3. Move process-local limits to DB/Redis-backed counters:
- rate limits, daily cap, and signal cooldowns should be cross-instance consistent.
4. Split scheduler by concern:
- `scheduler/signals.py`, `scheduler/rendering.py`, `scheduler/delivery.py`, `scheduler/jobs.py`.
5. Introduce task orchestration primitives:
- bounded semaphore per external provider,
- standardized timeout/retry policy,
- `asyncio.gather` for independent upstream calls.
6. Implement memory service boundary:
- `memory/store.py` (episodic), `memory/retrieval.py` (ranked recall), `memory/profile.py` (user preference/state).
7. Add structured event bus contracts:
- typed events for `market_signal_detected`, `narrative_shift`, `whale_activity`, `research_task_created`.

## 11) Proactive Workflow & Agentic Evolution Verdict
- **Supports proactive workflows today?** Partially yes (scheduled publishing + signal triggers).
- **Evolving toward agentic behavior?** Yes, but still early-stage.
- **Needed for true agentic platform:** durable planner/executor loop, tool registry abstraction, long-horizon memory, event-sourced intelligence graph, and multi-worker orchestration.

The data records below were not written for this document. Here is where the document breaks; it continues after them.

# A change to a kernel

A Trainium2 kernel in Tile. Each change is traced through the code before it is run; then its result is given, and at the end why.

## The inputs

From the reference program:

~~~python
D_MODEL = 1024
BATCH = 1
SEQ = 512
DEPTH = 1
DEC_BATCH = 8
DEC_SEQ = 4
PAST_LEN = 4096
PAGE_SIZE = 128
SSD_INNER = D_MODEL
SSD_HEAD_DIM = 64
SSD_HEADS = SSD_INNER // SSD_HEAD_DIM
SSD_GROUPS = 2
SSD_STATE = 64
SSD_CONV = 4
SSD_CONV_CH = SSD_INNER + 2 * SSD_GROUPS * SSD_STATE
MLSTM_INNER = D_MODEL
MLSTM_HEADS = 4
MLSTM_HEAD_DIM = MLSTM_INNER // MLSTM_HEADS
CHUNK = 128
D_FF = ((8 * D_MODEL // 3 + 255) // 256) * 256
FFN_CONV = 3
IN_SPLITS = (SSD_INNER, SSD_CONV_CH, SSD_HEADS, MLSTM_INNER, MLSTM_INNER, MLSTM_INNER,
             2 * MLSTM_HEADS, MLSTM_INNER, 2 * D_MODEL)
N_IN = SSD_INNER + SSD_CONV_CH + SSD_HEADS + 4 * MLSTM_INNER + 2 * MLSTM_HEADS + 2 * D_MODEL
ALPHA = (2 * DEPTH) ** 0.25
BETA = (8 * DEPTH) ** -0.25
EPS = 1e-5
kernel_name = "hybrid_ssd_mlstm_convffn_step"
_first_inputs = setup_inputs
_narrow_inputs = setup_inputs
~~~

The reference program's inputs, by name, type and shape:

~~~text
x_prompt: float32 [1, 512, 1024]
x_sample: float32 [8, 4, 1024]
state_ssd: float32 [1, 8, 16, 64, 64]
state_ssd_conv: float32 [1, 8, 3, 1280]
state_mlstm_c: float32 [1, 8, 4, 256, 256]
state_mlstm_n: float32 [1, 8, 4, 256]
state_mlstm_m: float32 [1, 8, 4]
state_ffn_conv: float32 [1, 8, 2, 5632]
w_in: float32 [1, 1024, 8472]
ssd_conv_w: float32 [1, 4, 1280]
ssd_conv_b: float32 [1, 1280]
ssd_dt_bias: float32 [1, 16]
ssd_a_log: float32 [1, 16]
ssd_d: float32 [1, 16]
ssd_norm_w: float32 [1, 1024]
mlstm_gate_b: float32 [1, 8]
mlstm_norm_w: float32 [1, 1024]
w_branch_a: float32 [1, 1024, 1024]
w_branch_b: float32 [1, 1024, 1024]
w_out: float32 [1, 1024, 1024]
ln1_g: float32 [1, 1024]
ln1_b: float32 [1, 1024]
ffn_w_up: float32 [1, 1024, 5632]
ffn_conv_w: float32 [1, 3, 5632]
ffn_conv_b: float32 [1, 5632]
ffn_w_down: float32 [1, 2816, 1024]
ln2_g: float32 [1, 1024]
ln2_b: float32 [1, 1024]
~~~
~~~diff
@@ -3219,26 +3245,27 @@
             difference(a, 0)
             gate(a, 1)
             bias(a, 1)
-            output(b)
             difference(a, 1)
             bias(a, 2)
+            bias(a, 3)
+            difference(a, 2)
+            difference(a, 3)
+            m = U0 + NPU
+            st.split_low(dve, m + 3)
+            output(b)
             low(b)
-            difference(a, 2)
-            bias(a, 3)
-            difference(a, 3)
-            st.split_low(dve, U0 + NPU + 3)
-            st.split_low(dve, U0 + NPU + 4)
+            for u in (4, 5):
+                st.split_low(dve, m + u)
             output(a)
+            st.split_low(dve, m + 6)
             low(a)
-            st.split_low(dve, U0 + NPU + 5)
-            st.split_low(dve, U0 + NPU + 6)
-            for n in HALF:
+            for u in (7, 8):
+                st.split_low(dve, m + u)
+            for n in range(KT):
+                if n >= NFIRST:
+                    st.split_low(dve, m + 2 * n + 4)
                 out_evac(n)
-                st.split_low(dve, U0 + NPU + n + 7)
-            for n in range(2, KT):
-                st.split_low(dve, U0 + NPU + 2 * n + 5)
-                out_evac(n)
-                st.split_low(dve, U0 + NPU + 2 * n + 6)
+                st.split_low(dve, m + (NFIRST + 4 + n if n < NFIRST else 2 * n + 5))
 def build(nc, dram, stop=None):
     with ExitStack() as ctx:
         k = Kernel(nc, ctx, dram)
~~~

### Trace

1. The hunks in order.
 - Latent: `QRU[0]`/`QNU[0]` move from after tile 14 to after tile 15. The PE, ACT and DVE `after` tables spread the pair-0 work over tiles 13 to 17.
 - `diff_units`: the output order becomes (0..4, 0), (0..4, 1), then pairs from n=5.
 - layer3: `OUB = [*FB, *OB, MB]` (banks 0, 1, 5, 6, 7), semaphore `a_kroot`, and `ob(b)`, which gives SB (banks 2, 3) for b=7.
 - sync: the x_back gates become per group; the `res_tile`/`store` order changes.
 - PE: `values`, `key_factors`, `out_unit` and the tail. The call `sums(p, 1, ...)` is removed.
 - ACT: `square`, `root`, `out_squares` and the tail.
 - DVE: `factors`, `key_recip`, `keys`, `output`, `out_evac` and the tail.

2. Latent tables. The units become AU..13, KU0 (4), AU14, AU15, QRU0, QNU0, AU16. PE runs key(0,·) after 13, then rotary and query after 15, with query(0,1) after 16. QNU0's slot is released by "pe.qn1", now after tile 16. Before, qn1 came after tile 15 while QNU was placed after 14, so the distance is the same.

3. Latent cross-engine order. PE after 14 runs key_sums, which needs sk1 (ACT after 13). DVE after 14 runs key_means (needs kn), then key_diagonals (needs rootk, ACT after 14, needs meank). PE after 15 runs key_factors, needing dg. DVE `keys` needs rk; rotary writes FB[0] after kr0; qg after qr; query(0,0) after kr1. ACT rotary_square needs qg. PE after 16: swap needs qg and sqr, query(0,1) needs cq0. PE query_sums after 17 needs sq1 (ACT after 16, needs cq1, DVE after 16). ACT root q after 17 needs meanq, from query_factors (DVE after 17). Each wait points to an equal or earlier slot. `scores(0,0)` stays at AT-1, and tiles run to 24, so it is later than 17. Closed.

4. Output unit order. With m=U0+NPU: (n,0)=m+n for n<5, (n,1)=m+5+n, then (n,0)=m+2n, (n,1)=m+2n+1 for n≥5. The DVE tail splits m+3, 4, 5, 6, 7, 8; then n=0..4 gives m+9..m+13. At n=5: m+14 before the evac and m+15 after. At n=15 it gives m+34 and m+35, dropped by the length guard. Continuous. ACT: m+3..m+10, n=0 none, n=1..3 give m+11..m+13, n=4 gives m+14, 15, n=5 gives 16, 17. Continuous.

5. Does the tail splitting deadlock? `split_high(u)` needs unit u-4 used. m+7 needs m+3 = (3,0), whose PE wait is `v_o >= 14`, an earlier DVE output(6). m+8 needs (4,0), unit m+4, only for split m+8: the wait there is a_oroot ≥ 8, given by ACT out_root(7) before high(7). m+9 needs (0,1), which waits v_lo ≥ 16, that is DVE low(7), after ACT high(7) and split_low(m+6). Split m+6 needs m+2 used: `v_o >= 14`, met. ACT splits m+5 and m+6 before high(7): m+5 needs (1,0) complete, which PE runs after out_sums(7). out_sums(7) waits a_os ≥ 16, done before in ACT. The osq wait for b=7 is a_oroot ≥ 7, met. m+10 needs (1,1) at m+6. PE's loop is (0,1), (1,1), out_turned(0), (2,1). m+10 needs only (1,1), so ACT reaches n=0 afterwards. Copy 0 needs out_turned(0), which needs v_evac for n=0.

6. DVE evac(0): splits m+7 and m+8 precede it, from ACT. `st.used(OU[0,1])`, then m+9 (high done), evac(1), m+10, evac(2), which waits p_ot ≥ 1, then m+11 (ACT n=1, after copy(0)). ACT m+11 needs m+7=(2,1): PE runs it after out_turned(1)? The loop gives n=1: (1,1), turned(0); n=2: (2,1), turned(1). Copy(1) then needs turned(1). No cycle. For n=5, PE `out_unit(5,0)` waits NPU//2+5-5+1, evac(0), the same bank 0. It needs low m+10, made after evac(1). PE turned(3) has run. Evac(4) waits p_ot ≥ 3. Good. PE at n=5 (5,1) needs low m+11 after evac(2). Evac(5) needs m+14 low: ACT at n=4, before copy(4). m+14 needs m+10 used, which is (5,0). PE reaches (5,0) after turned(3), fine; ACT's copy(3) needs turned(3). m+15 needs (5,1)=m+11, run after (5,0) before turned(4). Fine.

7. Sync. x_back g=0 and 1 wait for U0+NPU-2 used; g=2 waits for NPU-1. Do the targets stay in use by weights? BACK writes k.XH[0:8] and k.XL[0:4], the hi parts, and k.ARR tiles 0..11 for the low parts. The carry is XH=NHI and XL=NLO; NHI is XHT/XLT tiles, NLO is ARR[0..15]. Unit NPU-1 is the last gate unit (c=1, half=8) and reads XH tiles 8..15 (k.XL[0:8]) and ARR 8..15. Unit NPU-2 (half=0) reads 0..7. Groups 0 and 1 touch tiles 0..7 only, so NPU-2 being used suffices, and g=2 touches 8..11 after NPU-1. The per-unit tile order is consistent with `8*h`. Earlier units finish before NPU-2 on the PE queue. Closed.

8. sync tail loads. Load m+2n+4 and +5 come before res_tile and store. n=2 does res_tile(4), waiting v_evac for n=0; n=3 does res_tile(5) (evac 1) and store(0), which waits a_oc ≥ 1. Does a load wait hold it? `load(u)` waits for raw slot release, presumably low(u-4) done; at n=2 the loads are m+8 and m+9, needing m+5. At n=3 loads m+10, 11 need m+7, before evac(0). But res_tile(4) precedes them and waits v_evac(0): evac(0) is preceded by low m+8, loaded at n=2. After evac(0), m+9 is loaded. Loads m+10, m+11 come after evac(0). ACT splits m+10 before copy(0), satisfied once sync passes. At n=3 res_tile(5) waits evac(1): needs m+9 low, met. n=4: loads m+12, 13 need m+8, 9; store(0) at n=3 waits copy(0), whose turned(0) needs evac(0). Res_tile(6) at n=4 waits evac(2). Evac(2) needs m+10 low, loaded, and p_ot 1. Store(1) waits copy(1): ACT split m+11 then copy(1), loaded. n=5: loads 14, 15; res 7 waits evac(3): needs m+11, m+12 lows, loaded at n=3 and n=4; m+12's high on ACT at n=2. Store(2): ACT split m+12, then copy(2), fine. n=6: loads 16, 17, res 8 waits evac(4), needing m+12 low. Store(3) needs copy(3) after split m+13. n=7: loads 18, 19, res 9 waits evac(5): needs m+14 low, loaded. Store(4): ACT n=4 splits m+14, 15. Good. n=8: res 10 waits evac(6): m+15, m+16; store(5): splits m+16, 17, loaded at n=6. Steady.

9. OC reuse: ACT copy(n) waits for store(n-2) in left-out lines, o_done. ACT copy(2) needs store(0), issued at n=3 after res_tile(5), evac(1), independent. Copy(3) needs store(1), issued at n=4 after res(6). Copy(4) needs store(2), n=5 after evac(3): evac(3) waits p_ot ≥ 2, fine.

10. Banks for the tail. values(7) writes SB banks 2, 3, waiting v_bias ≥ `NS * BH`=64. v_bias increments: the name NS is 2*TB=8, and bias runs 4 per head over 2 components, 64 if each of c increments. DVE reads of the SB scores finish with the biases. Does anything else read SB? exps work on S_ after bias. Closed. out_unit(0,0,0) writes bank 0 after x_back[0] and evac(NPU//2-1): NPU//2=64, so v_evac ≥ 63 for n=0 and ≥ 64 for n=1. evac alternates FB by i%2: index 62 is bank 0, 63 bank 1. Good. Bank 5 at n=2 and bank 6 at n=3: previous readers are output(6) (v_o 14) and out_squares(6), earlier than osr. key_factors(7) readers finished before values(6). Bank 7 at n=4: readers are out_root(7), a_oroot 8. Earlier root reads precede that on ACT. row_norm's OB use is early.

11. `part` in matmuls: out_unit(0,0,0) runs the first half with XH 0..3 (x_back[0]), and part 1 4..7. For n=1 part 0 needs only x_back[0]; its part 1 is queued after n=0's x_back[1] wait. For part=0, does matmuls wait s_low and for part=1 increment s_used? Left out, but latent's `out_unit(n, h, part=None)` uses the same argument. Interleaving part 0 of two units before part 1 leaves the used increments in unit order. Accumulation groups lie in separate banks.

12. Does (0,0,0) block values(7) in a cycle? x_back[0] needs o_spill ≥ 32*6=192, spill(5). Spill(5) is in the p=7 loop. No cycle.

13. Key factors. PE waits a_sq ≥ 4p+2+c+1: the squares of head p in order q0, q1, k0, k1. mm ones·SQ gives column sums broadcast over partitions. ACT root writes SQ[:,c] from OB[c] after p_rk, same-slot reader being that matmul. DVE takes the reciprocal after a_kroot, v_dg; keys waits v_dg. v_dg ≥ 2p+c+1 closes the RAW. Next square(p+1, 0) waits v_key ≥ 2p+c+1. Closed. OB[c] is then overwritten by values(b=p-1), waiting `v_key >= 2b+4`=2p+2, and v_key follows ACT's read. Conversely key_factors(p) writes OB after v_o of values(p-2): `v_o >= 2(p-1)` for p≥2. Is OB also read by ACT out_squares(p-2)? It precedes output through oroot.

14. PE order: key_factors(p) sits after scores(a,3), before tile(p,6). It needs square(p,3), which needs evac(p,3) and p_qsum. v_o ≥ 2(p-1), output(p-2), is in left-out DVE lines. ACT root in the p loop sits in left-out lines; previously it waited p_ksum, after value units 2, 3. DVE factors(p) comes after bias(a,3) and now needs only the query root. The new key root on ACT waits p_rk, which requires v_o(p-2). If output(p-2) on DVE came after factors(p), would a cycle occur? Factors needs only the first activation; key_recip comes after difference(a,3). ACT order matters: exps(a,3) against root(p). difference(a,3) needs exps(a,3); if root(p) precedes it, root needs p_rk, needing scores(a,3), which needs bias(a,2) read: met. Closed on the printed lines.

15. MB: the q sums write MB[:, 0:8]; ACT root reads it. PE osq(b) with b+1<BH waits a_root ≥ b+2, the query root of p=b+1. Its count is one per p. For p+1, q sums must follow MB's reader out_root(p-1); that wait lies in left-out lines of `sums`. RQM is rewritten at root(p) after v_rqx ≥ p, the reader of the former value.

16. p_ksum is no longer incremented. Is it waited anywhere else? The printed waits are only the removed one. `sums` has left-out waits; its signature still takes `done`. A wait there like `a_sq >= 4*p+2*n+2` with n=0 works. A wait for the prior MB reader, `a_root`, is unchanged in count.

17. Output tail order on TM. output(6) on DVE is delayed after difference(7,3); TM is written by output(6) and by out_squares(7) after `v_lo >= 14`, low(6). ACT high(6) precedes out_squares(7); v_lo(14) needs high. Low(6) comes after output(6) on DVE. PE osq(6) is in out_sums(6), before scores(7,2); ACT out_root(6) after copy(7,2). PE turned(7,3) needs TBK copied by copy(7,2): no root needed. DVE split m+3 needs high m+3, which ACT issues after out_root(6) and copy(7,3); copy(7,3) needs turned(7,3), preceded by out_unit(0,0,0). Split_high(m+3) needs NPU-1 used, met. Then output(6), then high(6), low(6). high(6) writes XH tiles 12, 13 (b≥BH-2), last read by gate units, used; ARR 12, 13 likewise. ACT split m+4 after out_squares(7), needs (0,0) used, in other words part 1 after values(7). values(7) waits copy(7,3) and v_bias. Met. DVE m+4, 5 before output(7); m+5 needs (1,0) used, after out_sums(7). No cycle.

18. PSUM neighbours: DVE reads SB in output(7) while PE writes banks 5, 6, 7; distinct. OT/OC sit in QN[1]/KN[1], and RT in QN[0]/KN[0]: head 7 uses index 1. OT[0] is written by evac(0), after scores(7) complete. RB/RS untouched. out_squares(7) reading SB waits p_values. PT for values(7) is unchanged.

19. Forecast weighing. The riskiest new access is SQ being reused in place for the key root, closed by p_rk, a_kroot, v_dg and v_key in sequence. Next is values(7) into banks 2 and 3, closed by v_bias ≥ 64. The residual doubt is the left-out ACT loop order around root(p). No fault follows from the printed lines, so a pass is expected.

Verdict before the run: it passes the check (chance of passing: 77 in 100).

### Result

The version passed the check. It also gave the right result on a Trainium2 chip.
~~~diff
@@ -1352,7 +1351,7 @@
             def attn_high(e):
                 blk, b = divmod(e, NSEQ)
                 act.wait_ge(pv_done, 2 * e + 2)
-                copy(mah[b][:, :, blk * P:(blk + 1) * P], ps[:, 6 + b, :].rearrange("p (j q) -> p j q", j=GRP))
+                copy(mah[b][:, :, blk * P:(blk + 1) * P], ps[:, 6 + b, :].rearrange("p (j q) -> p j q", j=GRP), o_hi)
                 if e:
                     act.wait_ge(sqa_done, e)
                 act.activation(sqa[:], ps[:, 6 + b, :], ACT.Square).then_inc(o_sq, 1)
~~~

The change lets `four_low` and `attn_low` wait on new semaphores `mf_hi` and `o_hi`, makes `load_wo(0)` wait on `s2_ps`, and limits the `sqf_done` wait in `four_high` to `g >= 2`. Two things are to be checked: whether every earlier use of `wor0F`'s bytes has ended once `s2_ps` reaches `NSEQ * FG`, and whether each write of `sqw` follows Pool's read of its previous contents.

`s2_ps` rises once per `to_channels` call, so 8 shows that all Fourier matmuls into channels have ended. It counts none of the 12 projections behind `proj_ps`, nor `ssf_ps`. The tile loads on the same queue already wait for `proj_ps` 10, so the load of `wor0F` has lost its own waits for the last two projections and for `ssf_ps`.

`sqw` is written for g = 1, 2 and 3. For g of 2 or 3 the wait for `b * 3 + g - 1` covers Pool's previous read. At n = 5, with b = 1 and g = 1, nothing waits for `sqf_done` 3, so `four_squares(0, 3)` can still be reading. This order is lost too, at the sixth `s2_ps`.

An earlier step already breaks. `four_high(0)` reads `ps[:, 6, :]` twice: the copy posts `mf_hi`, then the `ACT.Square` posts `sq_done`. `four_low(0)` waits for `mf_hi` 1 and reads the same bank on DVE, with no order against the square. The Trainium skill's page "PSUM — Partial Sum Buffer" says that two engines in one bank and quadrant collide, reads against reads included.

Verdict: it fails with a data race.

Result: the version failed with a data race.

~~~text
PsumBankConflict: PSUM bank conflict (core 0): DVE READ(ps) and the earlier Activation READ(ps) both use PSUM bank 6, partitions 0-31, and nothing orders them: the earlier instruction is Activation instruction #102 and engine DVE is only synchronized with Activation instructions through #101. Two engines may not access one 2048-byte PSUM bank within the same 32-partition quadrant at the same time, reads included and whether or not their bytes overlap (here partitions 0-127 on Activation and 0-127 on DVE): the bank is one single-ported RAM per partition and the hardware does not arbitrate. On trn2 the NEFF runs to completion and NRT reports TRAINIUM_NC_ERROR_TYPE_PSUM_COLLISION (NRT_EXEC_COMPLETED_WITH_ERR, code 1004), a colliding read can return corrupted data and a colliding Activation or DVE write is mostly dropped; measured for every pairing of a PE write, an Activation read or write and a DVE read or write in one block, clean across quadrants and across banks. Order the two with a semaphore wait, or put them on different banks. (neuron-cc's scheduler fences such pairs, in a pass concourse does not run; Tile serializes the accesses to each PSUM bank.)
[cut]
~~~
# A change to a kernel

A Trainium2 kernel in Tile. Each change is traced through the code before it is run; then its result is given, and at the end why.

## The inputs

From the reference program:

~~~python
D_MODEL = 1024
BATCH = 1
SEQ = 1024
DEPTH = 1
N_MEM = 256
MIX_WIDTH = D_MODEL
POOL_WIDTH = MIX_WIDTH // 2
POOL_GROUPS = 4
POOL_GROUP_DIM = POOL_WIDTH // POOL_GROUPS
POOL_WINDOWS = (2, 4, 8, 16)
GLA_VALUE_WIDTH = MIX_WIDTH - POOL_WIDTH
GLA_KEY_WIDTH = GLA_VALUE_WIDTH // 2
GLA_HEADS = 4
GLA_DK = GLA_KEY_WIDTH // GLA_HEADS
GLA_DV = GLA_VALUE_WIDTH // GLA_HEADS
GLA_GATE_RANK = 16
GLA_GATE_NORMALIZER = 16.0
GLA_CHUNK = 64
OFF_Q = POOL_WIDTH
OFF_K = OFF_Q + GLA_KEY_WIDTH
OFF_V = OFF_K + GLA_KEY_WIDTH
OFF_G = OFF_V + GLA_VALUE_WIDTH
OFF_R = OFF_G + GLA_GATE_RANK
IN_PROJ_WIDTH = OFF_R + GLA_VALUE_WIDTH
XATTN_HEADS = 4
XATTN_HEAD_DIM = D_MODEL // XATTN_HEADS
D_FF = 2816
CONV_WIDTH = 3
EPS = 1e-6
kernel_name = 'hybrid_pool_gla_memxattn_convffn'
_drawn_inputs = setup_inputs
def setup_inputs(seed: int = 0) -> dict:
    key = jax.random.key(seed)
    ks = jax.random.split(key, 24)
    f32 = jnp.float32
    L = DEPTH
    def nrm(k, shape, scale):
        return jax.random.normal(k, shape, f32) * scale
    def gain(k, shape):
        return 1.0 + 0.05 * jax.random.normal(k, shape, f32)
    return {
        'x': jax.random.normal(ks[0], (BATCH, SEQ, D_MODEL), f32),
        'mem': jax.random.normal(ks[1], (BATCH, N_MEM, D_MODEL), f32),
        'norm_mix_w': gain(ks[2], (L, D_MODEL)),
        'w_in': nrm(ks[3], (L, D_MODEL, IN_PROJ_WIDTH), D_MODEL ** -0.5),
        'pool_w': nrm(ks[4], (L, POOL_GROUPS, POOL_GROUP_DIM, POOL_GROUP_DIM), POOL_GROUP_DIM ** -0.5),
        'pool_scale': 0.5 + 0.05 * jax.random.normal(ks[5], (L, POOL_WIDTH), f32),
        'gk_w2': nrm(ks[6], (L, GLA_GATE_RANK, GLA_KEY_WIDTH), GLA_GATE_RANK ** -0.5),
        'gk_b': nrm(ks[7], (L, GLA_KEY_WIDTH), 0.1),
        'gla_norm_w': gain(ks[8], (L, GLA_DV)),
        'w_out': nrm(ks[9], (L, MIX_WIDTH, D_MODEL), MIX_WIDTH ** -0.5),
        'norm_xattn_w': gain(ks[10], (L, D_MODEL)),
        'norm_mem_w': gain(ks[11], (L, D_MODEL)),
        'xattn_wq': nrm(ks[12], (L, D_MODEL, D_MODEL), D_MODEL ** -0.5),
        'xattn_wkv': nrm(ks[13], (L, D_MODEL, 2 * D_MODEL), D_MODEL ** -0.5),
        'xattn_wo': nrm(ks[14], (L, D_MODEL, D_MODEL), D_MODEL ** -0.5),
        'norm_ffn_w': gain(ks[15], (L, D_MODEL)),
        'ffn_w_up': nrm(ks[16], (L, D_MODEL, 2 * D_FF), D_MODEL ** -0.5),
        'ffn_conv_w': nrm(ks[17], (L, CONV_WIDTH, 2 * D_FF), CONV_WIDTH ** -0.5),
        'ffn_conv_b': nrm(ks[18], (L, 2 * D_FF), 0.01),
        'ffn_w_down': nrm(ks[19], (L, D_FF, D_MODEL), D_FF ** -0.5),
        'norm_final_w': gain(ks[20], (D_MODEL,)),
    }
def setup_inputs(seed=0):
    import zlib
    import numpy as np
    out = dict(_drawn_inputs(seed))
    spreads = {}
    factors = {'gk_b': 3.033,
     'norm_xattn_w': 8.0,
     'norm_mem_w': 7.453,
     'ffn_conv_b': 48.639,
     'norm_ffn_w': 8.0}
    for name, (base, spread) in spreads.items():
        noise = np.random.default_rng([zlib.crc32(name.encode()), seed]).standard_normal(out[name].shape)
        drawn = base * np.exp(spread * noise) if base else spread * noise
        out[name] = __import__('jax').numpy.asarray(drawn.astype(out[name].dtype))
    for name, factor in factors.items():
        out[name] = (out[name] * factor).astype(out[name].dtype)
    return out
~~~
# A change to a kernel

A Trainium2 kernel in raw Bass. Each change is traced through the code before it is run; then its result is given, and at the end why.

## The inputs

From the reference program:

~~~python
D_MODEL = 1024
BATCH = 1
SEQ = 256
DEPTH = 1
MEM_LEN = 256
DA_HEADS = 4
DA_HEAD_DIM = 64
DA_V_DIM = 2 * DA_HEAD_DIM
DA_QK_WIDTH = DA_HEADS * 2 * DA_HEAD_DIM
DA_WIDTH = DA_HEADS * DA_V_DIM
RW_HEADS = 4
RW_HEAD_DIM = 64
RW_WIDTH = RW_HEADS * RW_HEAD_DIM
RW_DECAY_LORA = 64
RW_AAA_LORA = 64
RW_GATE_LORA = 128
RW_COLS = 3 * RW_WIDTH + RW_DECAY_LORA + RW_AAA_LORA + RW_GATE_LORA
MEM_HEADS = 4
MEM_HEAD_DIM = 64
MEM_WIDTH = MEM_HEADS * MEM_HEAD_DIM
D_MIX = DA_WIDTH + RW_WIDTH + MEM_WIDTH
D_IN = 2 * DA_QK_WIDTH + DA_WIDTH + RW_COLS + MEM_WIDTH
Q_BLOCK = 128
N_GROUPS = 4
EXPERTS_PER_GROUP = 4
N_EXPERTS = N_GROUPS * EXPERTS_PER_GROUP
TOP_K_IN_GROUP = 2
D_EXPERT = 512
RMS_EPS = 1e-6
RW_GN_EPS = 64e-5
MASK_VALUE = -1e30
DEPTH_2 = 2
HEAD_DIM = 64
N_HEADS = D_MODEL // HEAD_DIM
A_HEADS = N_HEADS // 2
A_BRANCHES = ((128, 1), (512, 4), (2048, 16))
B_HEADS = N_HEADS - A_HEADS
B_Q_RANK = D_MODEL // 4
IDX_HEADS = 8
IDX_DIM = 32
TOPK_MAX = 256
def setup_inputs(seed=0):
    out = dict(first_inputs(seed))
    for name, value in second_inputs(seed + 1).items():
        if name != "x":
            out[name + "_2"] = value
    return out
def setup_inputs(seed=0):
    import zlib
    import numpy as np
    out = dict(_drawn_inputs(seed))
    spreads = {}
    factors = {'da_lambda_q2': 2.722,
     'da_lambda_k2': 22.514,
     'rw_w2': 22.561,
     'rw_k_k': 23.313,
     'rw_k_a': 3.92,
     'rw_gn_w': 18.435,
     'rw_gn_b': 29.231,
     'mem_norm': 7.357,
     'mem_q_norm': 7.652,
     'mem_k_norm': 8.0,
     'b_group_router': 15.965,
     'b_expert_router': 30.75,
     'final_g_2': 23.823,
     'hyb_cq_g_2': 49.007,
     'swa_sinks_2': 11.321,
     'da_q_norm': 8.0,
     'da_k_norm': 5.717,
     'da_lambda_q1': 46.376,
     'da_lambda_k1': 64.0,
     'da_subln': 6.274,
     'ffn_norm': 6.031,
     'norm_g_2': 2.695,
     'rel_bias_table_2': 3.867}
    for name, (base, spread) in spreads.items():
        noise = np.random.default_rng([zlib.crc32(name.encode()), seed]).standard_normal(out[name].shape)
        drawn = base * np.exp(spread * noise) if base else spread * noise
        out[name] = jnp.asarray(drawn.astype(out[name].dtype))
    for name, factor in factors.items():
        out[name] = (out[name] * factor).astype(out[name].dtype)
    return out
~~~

## 12) Multi-Agent Finance Platform Scalability
- Current folder layout is understandable but still single-runtime centric.
- To scale into multi-agent finance architecture, add top-level domains:
- `agents/` (planner, researcher, monitor, publisher)
- `events/` (schemas + bus)
- `providers/` (data/tool adapters)
- `memory/` (profiles, embeddings, episodic logs)
- `workflows/` (pipelines and policies)

This can be done incrementally while preserving current behavior.